Showing posts with label Carotid Artery Stenosis. Show all posts
Showing posts with label Carotid Artery Stenosis. Show all posts

Friday, January 16, 2015

Screening for Asymptomatic Carotid Artery Stenosis

Developer: US Preventive Services Task Force (USPSTF)

Release date: July 8, 2014

Prior version: December 18, 2007

Funding source: US Agency for Healthcare Research and Quality (AHRQ)

Target population: Asymptomatic adults in the general population


Major recommendation: Do not screen for asymptomatic carotid artery stenosis in the general adult population (Grade D recommendation)

Saturday, May 24, 2014

USPSTF Recommends Against Screening For Asymptomatic Carotid Artery Stenosis

Although stroke is a leading cause of death and disability in the United States, a relatively small proportion of all disabling strokes are due to Carotid Artery Stenosis (CAS).

The most commonly used screening test for severe CAS (60% to 99% stenosis) is duplex ultrasonography.  The accuracy of carotid duplex ultrasonography, by using digital subtraction angiography as the reference standard, estimate the sensitivity to be 86% to 90% and the specificity to be 87% to 94% for detecting CAS greater than 70%. The estimated sensitivity and specificity of carotid duplex ultrasonography to detect CAS of 60% or more are approximately 94% and 92%, respectively.  In 1996, the USPSTF reviewed the evidence for screening for bruits on physical examination and found that the test had poor reliability and poor sensitivity.  Good evidence indicates that duplex ultrasonography has moderate sensitivity and specificity but yields many false-positive results. A positive result on duplex ultrasonography is often confirmed by digital subtraction angiography, which is more accurate but is associated with complications.
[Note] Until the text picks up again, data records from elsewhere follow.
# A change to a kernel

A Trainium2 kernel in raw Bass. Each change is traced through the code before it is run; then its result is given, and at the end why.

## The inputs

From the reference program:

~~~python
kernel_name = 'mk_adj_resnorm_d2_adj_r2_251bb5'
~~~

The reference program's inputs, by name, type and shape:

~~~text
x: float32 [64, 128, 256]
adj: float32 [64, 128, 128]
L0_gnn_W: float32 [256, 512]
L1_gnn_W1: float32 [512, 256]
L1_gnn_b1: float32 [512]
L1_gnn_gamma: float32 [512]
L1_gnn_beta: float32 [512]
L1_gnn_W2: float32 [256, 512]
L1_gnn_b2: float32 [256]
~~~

Given these facts, some people with a false-positive test results may receive unnecessary carotid endarterectomy surgery.

The evidence analyzed by the U.S. Preventive Services Task Force (USPSTF) indicates that in selected, high-risk trial participants with asymptomatic severe CAS, carotid endarterectomy by select surgeons reduces the 5-year absolute incidence of all strokes or peri-operative death by approximately 5%. These benefits would be less among asymptomatic people in the general population. For the general primary care population, the benefits are judged to be no greater than small.
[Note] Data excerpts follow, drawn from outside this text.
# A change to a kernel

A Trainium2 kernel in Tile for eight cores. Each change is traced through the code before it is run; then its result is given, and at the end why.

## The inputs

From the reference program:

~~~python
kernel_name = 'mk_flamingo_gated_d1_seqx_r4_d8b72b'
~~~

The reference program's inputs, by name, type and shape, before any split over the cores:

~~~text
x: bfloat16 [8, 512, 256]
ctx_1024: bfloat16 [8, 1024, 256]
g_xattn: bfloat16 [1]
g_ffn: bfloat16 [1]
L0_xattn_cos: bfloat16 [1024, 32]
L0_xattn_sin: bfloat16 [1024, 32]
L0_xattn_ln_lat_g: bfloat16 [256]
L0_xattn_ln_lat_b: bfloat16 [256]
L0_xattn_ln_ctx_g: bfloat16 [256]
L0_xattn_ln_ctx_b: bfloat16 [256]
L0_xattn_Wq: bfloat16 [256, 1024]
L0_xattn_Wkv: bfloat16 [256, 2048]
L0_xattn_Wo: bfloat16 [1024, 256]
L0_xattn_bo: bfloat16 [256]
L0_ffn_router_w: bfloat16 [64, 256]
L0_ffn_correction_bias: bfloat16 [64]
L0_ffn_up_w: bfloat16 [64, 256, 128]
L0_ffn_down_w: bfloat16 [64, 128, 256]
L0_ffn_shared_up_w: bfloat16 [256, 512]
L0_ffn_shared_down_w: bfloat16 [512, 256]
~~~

Therefore evidence indicates that both the testing strategy and the treatment with carotid endarterectomy can cause harms. A testing strategy that includes angiography will itself cause some strokes. A testing strategy that does not include angiography will cause some strokes by leading to carotid endarterectomy in people who do not have severe CAS. In excellent centers, carotid endarterectomy is associated with a 30-day stroke or mortality rate of about 3%; some areas have higher rates. These harms are judged to be no less than small.


The U.S. Preventive Services Task Force concludes that for individuals with asymptomatic CAS there is moderate certainty that the benefits of screening do not outweigh the harms and its draft document gives a “D” recommendation.